Investigators concluded that Moorman fired at least four shots. Two struck an apartment occupied by a woman and a child, officials said, and a third hit a police vehicle.

Bourgeois fired 10 rounds. The video footage shows the incident lasted about 35 seconds from the moment the chase began to the moments that shots were exchanged.

Tod Burke, a retired Radford University criminal justice professor who’s also a former Maryland police officer, said the case illustrates how quickly decisions must be made by law enforcement.

In this situation, it appears that both the police and the public were in imminent danger, he said, rapidly limiting the officer’s options.

“The circumstances dictated the officer’s actions,” Burke said.

Chief Sam Roman, in a statement, said he felt it was clear the officers were faced with a significant threat to the public’s safety. He also extended his condolences to Moorman’s loved ones.

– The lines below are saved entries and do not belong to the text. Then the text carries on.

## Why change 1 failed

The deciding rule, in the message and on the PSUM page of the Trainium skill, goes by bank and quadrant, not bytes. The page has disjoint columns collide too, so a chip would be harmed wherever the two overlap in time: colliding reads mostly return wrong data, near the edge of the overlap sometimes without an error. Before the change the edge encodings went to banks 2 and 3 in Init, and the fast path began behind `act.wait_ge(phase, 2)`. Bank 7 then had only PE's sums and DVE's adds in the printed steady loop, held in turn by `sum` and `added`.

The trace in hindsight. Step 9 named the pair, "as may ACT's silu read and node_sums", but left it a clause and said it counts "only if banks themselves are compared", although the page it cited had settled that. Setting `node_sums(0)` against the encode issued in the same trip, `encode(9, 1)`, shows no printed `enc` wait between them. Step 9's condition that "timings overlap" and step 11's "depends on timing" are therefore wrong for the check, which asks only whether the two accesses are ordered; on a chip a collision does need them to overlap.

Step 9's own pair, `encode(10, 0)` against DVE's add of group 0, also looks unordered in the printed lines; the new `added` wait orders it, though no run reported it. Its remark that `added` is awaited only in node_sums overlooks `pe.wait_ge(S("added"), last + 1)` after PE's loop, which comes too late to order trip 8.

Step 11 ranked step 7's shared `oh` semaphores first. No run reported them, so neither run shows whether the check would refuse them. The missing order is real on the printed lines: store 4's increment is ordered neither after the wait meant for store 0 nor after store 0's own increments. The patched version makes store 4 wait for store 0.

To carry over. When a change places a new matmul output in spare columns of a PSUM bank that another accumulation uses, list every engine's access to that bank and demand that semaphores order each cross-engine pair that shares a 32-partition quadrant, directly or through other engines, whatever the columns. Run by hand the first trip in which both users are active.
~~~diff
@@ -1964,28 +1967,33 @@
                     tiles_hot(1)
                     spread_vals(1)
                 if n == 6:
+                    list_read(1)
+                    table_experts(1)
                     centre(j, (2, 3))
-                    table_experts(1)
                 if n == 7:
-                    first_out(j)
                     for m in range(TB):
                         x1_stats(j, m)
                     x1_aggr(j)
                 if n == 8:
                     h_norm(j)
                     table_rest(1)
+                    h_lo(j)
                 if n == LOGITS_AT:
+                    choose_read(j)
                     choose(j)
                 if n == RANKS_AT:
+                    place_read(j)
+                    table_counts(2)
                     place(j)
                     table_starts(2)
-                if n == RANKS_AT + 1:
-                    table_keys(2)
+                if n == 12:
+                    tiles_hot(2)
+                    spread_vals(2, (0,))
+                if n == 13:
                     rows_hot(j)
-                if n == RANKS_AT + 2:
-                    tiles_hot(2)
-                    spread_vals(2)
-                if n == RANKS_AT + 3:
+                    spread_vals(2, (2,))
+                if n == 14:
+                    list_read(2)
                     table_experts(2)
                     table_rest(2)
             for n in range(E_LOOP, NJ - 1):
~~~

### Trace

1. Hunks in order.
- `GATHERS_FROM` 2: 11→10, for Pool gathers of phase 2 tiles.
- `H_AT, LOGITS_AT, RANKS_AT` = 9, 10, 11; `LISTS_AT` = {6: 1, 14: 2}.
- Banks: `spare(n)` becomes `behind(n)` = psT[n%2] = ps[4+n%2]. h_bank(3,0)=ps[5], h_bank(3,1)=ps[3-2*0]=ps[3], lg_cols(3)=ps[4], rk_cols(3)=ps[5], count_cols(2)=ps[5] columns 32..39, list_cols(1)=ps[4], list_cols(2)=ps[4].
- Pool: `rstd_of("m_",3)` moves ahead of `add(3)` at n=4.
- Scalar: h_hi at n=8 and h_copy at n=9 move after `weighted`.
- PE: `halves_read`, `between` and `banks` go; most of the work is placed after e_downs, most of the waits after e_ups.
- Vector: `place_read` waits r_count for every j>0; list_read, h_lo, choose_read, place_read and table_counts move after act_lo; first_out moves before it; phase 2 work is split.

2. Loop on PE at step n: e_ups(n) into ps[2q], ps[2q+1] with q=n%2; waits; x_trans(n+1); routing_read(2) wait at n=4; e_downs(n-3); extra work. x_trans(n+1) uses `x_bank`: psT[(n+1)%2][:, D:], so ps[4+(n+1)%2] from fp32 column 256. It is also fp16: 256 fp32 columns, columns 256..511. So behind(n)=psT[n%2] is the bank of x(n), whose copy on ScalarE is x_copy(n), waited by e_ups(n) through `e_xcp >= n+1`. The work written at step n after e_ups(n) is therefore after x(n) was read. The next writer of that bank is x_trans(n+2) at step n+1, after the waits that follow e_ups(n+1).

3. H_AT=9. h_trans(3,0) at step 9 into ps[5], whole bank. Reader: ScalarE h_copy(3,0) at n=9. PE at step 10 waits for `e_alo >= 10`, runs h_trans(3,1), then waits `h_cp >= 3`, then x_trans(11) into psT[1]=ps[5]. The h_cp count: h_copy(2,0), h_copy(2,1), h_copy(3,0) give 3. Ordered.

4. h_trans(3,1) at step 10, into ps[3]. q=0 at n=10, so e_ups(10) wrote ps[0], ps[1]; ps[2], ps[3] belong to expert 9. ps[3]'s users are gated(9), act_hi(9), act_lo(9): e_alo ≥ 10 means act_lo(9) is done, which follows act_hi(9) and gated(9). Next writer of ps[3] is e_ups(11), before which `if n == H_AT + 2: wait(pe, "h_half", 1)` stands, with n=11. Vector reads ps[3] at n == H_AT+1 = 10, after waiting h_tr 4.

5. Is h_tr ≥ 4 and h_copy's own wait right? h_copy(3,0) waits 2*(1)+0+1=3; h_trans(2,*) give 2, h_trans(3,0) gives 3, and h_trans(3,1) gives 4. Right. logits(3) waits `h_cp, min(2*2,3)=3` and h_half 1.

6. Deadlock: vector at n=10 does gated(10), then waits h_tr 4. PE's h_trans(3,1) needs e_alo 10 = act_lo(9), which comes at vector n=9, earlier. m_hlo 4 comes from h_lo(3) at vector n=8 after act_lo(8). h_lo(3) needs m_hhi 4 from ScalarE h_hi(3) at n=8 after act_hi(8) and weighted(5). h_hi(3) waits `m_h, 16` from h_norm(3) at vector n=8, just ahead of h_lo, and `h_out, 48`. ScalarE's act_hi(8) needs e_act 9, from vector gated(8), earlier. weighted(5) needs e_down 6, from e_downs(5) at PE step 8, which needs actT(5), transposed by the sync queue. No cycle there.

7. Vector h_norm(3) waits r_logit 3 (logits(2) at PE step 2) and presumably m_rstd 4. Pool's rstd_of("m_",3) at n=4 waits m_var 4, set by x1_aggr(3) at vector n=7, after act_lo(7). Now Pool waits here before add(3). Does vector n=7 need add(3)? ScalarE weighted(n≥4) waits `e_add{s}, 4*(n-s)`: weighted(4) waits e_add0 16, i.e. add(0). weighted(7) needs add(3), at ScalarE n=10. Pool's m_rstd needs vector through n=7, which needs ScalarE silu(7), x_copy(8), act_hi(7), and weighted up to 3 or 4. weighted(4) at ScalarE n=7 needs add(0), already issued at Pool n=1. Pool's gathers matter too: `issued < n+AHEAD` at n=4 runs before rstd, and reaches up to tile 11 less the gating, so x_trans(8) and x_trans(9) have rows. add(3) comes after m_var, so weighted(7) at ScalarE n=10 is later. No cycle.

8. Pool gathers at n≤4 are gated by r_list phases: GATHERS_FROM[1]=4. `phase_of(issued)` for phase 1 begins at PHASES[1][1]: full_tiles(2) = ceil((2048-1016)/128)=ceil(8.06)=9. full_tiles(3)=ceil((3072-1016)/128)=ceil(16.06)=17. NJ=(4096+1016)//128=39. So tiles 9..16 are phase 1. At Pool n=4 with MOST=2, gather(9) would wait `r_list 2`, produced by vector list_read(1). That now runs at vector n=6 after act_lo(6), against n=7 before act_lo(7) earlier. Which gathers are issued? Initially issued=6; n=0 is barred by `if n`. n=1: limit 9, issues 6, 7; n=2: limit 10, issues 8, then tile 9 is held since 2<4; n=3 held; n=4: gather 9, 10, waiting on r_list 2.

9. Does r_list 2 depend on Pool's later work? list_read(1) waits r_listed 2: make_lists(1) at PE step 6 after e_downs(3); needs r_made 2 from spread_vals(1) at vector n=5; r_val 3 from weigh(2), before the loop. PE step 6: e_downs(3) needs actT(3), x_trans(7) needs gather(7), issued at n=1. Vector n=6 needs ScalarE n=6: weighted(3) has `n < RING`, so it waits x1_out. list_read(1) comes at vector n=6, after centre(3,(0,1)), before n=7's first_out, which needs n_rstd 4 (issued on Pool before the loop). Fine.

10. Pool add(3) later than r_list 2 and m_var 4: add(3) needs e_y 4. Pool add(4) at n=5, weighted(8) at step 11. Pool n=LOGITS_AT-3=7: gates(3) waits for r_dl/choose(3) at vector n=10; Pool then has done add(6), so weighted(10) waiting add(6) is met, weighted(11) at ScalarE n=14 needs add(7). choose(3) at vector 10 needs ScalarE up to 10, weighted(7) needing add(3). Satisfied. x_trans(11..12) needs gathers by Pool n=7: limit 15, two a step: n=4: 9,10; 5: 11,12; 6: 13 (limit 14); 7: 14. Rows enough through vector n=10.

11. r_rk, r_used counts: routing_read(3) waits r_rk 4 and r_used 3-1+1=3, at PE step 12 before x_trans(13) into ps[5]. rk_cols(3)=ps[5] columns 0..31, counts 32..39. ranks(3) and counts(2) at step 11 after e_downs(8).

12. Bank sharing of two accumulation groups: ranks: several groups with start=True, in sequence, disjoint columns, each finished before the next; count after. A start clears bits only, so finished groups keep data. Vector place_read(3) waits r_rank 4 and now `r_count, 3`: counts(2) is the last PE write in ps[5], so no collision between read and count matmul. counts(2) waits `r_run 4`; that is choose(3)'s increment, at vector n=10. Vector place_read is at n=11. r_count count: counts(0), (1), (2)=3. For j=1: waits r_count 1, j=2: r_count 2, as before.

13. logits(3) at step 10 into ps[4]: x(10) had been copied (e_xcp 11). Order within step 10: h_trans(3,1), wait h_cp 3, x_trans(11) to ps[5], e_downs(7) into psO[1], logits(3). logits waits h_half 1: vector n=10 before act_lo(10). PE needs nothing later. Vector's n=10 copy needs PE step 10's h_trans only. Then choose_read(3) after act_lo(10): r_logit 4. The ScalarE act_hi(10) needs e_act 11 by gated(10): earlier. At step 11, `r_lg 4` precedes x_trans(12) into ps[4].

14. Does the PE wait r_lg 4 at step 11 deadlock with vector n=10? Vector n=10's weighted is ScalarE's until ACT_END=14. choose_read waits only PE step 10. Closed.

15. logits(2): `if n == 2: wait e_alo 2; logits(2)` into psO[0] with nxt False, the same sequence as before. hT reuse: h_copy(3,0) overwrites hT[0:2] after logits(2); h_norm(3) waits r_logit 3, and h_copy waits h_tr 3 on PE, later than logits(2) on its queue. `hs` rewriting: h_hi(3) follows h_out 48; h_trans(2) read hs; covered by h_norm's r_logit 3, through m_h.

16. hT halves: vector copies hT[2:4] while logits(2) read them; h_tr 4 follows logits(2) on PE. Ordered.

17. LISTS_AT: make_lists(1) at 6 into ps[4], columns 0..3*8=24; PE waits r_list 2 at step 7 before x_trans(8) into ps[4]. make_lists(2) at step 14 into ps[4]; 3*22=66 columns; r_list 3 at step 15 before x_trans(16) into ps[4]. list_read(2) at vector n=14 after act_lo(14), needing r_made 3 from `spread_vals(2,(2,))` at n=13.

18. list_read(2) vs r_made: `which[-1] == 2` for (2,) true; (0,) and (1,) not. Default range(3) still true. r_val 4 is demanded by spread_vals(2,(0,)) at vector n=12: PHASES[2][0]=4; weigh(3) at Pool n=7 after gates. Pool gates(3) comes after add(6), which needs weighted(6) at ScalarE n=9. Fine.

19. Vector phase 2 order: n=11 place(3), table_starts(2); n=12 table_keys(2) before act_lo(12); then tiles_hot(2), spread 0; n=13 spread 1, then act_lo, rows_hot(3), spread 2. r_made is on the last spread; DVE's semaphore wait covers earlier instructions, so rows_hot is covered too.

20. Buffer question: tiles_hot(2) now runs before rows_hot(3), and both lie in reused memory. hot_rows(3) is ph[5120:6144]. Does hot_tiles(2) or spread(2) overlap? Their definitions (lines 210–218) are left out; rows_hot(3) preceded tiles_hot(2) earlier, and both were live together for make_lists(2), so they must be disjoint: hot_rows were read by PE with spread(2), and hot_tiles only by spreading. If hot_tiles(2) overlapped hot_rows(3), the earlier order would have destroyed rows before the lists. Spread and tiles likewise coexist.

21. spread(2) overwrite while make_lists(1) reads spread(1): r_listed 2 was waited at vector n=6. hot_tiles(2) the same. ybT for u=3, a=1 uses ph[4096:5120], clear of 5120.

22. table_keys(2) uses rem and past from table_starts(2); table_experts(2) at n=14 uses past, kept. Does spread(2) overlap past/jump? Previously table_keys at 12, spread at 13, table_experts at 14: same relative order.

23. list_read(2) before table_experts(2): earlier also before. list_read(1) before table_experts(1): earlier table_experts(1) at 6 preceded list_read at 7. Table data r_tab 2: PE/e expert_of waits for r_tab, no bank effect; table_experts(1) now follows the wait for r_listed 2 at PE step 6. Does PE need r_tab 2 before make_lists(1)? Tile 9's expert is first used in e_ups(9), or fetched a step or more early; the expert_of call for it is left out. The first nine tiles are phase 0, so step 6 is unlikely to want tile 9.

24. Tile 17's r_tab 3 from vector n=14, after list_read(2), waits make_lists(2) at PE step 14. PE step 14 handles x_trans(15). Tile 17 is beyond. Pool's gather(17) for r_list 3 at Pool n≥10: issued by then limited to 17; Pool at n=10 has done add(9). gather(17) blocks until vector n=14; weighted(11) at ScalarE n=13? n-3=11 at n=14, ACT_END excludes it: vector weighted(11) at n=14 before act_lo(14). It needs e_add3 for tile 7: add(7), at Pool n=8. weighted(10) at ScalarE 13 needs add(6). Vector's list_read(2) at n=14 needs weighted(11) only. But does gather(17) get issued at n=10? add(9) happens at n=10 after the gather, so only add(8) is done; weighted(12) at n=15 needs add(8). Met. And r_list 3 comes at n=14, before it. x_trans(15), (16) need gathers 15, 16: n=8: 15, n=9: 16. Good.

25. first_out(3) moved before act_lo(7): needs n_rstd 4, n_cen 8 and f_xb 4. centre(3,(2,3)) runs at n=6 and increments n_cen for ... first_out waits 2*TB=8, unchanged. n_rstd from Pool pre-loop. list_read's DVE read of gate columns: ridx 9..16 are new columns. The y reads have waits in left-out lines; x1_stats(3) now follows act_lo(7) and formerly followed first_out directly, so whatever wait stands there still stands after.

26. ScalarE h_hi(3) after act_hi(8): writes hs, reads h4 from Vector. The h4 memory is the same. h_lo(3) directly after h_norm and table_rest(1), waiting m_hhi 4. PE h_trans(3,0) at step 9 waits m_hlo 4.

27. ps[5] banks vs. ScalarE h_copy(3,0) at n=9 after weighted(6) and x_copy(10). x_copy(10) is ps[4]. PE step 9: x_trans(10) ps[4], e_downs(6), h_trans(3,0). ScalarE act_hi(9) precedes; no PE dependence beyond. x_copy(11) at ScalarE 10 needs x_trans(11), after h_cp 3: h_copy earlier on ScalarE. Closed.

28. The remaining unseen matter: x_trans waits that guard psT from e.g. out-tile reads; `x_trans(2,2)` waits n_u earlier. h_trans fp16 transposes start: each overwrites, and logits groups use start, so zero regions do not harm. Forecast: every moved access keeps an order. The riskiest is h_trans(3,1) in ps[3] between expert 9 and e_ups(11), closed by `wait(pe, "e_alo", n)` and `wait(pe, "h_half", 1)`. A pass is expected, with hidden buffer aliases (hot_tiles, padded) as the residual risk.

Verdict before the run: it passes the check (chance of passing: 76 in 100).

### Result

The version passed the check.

“The taking of any human life is a tragedy and is reflected in the necessity of this statement,” Roman said.

“The incident you will observe in the video highlights the difficulty of striking a balance between the officer and community safety.”

The police department cited transparency and community trust in explaining its decision to grant the request to release the footage.

The move does not mean future videos or case materials will automatically be released, administrators said.

This case, which the department described as tragic, had been thoroughly investigated and all inquiries were complete before the request was considered, officials noted.